CHARLIE, O PALHAÇO {GIROTTO BRITO}

“Não precisamos mais de você”, foi o que disseram. Depois de uma vida inteira alegrando corações, percorrendo países por todo o mundo, contando piadas e divertindo crianças e adultos, fora simplesmente descartado do Circo Abrazador. Não como os leões, camelos e elefantes que foram proibidos por lei, nem porque estava velho demais e incapaz de alegrar as pessoas, mas simplesmente porque achavam que palhaços não eram mais atrativos nos circos modernos.

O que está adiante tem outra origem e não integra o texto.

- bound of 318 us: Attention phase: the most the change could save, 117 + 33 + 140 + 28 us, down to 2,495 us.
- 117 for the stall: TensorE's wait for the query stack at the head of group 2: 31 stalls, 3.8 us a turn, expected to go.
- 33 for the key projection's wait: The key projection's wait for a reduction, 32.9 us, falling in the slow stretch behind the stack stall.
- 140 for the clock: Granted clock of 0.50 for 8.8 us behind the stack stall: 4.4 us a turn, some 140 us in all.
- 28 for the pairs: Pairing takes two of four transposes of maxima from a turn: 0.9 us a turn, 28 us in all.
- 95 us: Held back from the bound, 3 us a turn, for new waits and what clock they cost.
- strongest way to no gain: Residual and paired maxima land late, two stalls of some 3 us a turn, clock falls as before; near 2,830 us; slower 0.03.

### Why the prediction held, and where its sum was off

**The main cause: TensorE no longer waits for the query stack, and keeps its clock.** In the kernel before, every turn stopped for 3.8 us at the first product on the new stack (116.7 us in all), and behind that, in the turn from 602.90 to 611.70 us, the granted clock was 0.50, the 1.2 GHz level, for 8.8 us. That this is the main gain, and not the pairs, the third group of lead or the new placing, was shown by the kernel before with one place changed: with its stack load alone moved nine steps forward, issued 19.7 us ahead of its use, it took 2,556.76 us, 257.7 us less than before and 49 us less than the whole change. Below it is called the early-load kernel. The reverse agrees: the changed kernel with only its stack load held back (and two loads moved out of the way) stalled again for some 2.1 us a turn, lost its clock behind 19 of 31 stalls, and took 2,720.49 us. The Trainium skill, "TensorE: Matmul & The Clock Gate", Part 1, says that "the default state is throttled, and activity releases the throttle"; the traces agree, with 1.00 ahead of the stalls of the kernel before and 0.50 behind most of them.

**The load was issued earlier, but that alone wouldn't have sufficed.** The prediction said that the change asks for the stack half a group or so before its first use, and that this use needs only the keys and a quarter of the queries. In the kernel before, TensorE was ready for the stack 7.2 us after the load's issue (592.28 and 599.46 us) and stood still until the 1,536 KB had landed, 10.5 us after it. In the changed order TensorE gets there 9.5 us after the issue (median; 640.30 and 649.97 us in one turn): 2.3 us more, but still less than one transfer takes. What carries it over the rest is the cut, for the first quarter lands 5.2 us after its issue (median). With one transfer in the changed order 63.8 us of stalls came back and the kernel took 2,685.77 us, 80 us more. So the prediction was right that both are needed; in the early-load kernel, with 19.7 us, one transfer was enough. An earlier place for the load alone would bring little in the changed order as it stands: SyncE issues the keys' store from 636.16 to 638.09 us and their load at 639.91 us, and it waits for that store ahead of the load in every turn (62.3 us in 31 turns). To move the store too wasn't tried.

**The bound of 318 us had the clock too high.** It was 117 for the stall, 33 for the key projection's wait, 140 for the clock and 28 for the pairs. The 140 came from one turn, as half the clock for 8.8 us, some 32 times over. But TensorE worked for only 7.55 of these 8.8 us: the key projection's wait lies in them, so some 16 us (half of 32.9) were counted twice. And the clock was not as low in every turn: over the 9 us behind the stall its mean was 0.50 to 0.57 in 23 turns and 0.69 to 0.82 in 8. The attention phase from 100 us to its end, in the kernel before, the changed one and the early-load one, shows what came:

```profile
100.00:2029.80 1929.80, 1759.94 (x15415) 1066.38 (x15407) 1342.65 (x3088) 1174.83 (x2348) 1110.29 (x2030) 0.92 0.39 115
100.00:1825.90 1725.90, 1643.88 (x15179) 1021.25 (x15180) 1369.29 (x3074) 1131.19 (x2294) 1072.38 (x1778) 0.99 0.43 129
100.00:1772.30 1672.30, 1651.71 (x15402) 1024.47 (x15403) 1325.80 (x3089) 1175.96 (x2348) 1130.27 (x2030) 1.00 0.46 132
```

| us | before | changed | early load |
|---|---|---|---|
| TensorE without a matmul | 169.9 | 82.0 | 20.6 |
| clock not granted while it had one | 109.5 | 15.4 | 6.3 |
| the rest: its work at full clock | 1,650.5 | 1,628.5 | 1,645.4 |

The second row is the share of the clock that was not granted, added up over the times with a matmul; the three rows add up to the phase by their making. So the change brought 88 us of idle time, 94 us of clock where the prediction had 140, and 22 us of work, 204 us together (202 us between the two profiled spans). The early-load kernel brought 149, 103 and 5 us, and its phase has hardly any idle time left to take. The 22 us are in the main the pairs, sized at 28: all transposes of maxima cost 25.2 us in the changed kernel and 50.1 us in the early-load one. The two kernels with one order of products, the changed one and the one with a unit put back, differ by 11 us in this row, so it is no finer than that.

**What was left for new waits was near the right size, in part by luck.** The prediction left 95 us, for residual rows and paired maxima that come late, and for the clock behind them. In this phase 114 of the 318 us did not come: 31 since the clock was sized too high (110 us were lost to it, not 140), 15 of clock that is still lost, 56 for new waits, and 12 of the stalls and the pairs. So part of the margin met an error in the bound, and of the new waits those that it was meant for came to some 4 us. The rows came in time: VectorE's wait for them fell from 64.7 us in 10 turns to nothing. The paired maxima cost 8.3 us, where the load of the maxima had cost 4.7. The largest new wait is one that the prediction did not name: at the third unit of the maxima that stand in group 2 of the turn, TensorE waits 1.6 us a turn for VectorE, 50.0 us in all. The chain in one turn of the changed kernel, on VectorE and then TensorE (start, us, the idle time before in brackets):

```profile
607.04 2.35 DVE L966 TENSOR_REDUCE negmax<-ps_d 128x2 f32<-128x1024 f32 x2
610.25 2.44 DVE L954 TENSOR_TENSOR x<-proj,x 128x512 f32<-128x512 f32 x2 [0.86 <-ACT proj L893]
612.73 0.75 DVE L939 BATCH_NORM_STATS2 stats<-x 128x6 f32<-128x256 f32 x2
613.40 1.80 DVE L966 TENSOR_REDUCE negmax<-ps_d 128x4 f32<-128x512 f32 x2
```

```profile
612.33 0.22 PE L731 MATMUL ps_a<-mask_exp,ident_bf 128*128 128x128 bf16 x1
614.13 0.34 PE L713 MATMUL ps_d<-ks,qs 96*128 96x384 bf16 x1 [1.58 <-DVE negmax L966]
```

Saiu do trailer do mágico, arrasado. O circo era sua casa, sua paixão, sua vida. Não tinha para onde ir e nem sequer sabia fazer qualquer coisa na vida que não fossem palhaçadas. As lágrimas escorriam pelo seu rosto fazendo borrar a maquiagem que levara horas para preparar e que não mais usaria. Sabia que àquela hora da noite todos estavam se aprontando para o espetáculo das 10. O mágico, os malabaristas, os músicos, os anões, as dançarinas e até Maria Luiza — a equilibrista que ele sempre amou, mas nunca foi correspondido. Todos estariam lá, menos Charlie, o palhaço.
Deixou-se jogar ao chão, escorando-se num monte de entulho. Aos prantos, fitava as luzes do circo que piscavam aleatoriamente em diversas cores, a grande e imponente tenda no alto da colina, os caminhões e trailers estacionados, as filas de pessoas comprando ingressos, as jaulas. Era realmente maravilhoso, um espetáculo divino.
A tristeza que sentia foi gradualmente dando espaço à amargura. A amargura foi, de repente, se tornando solidão. A solidão, por sua vez, foi transformando-se em medo. E o medo, cada vez mais intenso, de súbito se tornou ódio. Um ódio insano e incontrolável que fazia pulsar violentamente as veias do seu pescoço. Um ódio doentio por aqueles que o desprezaram, que achavam-no inútil, desnecessário. Todos eles.
Passou a mão no rosto para enxugar as lágrimas, borrando ainda mais a maquiagem, e levantou-se. Já estava quase na hora de começar o show. As arquibancadas estavam cheias, os pipoqueiros circulavam entre as colunas de espectadores, os músicos se posicionavam com seus instrumentos e o mágico se preparava para iniciar seu espetáculo. Seria um belo espetáculo. Charlie o assistiu quase que por completo, espreitando por debaixo das arquibancadas, entre os pés da plateia. O show chegara ao clímax e as pessoas gritavam e aplaudiam o número mais importante da noite, em que anões, bailarinas, malabaristas, equilibristas, o mágico e também o palhaço — lembrou-se com tristeza, deveria estar lá com eles — se apresentavam juntos ao som de 1812, de Tchaikovsky.
Chegara a hora. Charlie fechou todas as saídas da grande tenda despercebidamente e, com uma tocha — roubadas dos cuspidores de fogo —, começou incendiar a lona, correndo às gargalhadas ao redor do circo e ateando fogo em toda a circunferência. As risadas histéricas e doentias de Charlie se misturavam ao som da música e dos gritos de desespero da plateia que começava a perceber que aquilo não fazia parte do show . As labaredas cresciam e cresciam. A lona se incendiava por inteira, fazendo chover grandes gotas plástico em chamas sobre as cabeças enlouquecidas e desesperadas. Tentavam correr do fogo, mas o fogo corria até seus corpos. Iam todos queimando num espetáculo primoroso que iluminava a noite como as luzes de nenhum circo jamais poderiam iluminar.
Por fim, Charlie sentou-se no chão, escorando-se no monte de entulho de antes, e assistiu ao desfecho do seu maior espetáculo. Divertindo-se como nunca, soltava histéricas gargalhadas e aplaudia. Divertindo-se como todos que assistiram seus tantos números de palhaçadas pelos quatro cantos do mundo. Não conteve as lágrimas, levantou-se e aplaudiu de pé.